Date Published: January 28, 2019
Publisher: Public Library of Science
Author(s): Jollee S. T. Fung, Samuel Akech, Niranjan Kissoon, Matthew O. Wiens, Mike English, J. Mark Ansermino, Marleen Smits.
Sepsis is a life-threatening dysfunction of the immune system leading to multiorgan failure that is precipitated by infectious diseases and is a leading cause of death in children under 5 years of age. It is necessary to be able to identify a sick child at risk of developing sepsis at the earliest point of presentation to a healthcare facility so that appropriate care can be provided as soon as possible. Our study objective was to generate a list of consensus-driven predictor variables for the derivation of a prediction model that will be incorporated into a mobile device and operated by low-skilled healthcare workers at triage. By conducting a systematic literature review and examination of global guideline documents, a list of 72 initial candidate predictor variables was generated. A two-round modified Delphi process involving 26 experts from both resource-rich and resource-limited settings, who were also encouraged to suggest new variables, yielded a final list of 45 predictor variables after evaluating each variable based on three domains: predictive potential, measurement reliability, and level of training and resources required.
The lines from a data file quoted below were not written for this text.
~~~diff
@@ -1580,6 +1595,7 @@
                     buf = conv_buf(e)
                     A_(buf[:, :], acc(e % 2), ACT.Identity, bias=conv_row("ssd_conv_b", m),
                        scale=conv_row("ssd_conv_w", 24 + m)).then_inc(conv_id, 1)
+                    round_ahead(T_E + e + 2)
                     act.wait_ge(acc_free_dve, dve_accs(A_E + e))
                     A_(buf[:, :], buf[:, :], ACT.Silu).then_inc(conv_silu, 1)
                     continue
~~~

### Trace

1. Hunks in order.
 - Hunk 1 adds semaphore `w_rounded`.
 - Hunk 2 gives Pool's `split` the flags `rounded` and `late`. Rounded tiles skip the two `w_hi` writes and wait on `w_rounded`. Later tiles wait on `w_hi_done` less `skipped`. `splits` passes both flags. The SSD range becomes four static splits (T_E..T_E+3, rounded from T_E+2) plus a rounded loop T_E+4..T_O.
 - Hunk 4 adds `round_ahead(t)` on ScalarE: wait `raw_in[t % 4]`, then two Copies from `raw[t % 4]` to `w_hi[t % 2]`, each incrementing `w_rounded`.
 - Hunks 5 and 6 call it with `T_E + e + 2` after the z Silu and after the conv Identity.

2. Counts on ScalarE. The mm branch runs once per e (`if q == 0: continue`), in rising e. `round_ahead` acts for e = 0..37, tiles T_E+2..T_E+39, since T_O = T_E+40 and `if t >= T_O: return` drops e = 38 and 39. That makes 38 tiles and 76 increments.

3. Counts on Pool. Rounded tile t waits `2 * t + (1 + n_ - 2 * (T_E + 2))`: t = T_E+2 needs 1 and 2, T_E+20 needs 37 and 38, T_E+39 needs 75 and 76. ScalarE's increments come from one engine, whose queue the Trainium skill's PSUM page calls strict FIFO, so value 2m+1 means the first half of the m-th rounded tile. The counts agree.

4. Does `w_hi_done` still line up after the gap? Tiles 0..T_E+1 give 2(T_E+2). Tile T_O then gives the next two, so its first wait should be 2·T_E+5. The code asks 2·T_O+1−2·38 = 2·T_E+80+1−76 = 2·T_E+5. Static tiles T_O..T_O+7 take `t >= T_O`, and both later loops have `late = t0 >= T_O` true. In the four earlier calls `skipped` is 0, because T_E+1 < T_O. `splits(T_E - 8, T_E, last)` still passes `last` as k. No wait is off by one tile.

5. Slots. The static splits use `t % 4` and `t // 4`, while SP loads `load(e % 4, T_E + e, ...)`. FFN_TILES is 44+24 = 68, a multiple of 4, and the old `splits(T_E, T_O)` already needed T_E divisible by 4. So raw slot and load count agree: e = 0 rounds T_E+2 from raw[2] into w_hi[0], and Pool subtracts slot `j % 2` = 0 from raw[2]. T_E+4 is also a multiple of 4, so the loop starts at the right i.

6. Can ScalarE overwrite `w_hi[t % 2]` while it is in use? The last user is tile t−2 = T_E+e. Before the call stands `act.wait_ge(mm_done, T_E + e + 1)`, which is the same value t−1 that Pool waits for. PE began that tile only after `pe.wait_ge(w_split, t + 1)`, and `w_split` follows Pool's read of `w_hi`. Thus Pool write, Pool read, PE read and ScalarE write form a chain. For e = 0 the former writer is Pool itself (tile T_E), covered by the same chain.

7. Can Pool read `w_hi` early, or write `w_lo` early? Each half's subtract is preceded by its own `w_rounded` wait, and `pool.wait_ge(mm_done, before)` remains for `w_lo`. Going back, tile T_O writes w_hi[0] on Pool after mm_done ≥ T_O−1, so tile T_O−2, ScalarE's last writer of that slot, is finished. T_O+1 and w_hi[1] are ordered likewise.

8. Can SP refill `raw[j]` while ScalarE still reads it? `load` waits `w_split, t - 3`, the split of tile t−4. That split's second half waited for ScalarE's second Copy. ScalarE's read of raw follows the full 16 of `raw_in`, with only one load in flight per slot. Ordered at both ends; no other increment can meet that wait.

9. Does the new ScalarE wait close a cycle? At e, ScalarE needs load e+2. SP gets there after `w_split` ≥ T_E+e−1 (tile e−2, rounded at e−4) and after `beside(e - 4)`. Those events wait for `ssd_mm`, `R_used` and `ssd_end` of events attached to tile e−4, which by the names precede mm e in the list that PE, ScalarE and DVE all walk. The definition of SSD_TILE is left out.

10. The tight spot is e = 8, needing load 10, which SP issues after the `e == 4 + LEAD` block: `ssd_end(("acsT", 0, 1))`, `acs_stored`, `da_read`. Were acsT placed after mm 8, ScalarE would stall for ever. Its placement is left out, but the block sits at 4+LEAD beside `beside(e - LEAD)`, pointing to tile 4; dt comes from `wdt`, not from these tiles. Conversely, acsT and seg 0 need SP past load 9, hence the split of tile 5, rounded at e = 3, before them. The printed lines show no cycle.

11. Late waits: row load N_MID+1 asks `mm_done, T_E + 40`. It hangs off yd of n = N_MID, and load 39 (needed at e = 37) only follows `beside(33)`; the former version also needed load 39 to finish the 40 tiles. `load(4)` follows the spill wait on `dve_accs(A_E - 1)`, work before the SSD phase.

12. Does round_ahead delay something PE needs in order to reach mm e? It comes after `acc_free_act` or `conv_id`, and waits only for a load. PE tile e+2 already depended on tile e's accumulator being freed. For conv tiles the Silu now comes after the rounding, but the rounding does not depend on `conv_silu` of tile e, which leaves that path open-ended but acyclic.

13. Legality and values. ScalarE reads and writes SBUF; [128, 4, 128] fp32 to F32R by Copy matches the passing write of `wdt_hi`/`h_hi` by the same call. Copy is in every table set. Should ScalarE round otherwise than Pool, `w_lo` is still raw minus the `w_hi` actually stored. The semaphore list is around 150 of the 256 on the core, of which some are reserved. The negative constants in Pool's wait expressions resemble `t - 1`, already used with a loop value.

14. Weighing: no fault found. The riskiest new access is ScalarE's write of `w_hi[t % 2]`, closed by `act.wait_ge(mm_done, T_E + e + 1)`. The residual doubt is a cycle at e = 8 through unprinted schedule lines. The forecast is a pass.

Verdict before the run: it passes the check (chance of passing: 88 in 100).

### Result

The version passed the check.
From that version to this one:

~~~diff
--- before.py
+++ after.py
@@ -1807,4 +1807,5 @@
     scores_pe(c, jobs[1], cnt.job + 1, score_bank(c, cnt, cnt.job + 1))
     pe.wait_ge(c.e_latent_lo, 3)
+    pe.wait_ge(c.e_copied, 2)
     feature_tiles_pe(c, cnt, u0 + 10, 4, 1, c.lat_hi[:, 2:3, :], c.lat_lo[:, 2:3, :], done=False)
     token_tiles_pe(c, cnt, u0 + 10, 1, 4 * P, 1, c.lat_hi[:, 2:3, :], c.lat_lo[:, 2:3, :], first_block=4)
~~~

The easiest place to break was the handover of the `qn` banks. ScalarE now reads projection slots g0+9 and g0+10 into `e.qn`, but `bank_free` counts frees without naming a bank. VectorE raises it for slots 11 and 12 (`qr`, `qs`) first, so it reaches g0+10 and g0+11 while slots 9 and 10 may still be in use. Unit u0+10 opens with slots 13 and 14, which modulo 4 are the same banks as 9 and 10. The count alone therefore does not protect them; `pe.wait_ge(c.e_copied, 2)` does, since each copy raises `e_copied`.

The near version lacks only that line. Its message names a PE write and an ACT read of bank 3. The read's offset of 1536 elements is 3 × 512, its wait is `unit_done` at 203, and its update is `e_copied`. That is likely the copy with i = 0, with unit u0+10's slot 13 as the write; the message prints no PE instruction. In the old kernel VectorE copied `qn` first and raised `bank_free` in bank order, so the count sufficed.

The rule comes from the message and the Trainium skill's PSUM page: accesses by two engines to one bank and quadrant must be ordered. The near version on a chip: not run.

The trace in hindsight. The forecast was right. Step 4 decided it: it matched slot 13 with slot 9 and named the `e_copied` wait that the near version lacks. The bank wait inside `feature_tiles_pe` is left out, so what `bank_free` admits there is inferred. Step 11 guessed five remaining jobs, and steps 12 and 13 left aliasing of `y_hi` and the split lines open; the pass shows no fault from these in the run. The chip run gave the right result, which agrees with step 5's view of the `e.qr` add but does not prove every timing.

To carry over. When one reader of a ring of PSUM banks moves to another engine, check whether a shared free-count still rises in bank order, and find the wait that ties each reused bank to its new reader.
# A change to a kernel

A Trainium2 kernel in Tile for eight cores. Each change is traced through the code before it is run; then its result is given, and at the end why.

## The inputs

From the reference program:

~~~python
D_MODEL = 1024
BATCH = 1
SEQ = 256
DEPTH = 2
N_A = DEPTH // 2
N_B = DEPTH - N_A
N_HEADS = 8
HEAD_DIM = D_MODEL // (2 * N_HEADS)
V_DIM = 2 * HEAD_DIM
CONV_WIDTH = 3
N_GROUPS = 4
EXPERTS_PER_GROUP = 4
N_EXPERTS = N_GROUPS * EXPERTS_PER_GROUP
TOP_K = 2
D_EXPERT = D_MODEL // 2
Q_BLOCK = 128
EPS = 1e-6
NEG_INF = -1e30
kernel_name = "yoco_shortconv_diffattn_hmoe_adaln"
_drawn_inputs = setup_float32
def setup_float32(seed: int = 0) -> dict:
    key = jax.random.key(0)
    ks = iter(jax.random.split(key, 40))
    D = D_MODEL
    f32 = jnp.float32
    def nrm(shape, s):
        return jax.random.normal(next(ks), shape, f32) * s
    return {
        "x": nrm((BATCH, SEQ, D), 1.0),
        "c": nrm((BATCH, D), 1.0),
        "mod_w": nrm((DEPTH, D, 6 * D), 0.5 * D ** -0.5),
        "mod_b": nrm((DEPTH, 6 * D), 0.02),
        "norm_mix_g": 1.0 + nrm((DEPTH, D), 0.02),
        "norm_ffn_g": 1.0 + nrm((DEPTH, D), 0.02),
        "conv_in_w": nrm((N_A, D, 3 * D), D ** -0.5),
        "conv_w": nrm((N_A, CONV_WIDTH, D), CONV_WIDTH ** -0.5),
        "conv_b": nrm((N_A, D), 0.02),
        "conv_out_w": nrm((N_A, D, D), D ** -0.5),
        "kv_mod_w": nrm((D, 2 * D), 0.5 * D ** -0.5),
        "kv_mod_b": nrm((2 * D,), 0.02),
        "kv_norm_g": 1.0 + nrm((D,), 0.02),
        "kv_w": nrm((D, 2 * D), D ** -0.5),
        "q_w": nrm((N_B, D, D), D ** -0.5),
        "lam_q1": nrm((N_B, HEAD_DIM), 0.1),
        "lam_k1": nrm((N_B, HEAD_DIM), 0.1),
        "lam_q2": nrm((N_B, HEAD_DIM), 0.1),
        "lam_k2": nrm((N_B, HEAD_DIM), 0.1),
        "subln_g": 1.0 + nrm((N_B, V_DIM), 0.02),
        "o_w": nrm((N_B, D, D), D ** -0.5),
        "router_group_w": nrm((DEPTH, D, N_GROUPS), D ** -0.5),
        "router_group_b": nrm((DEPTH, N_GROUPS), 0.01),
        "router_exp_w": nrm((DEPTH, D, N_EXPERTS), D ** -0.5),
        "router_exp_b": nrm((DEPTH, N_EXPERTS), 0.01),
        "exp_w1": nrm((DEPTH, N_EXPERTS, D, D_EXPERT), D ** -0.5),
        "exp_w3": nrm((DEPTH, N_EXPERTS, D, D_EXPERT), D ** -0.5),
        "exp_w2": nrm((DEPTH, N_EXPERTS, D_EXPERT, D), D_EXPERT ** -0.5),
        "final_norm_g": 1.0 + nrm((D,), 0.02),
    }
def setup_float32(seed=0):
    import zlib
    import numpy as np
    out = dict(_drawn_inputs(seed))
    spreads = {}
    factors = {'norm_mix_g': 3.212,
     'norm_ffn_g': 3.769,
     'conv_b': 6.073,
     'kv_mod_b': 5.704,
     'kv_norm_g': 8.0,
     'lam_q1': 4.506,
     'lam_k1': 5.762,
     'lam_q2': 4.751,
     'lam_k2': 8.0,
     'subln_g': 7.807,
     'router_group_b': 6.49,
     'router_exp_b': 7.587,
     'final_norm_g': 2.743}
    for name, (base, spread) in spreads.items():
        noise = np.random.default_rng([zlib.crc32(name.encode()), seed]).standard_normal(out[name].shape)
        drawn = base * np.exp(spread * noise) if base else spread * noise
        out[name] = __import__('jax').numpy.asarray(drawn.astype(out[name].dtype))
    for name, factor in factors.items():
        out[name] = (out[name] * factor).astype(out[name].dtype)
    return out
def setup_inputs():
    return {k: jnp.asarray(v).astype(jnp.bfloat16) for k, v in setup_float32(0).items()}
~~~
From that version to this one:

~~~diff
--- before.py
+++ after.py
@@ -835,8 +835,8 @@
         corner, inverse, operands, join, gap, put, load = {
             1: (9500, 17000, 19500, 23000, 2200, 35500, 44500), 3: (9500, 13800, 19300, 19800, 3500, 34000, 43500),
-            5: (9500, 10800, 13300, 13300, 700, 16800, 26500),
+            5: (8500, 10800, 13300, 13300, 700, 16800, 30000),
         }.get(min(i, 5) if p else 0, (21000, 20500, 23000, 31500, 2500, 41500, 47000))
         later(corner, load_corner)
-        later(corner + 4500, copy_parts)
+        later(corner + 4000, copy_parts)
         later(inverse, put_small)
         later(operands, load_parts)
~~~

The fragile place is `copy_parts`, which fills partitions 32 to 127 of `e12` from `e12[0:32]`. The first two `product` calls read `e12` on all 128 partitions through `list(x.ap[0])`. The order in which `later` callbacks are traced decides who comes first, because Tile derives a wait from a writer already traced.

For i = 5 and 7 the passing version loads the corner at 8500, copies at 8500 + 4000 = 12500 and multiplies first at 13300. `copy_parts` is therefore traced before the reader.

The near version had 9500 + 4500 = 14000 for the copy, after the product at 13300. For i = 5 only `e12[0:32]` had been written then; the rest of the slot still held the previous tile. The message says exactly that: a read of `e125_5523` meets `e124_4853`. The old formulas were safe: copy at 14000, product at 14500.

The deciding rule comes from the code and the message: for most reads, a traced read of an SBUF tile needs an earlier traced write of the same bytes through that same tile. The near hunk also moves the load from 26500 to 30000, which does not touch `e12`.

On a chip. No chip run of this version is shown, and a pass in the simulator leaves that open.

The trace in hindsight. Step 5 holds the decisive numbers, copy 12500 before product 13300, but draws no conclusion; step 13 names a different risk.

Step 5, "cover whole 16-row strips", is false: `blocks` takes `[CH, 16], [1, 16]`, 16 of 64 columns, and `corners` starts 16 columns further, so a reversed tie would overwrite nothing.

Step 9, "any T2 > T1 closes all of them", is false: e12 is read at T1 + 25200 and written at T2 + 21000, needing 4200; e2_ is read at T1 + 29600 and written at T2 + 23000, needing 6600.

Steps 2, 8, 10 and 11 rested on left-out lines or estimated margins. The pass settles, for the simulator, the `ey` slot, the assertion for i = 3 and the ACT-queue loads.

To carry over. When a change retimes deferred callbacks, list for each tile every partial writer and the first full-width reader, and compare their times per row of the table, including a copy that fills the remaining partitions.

The final list of predictor variables will be used to collect data and contribute to the derivation of a prediction model.
Infectious diseases, primarily pneumonia, malaria, and diarrheal illnesses, constitute the major causes of post-neonatal deaths in children younger than 5 years of age . According to the Global Burden of Disease Study in 2016, among the 4.9 million deaths in children under 5 years of age, infectious diseases accounted at least 50% of these deaths.  The final common pathway to death from most infectious etiologies is sepsis which is defined as a dysregulated immune response leading to multiorgan dysfunction . A recent meta-analysis of population-based neonatal and pediatric sepsis epidemiology extrapolated approximately 3.0 million cases of neonatal sepsis and 1.2 million cases of pediatric sepsis annually, highlighting the immense burden of sepsis as an ultimate outcome of infectious diseases.  As most of these deaths occur in resource-limited countries, low socio-economic status and geographic barriers to healthcare facilities represent the major factors associated with mortality due to sepsis.  At the 2017 World Health Assembly, sepsis was recognized as a global health priority for the World Health Organization (WHO) [6–8]. An important aspect of the resolution is the promotion of research aimed at improving timely prediction, diagnosis, and treatment of sepsis.
Ethics approval was obtained from the Child and Women’s Research Ethics Board at the University of British Columbia (H17-01893). Voluntary completion of the questionnaire implied consent. The participants’ responses were received and analyzed anonymously.
The systematic review identified 72 potential predictors that were reduced to 45 using a modified two-round Delphi process. (Table 3) These predictors will be used to collect data in a large cohort of patients which will then be used to create the initial prediction model.
The modified Delphi process enabled the distillation of an initial list of 72 predictor variables, identified through a systematic review, for identification of a sick child under 5, to a final list of 45 predictor variables. This was achieved using feedback from 26 expert contributors with different backgrounds from around the world. The final list of candidate predictor variables will be used to derive a prediction model that may be used to triage sick children at the time of presentation.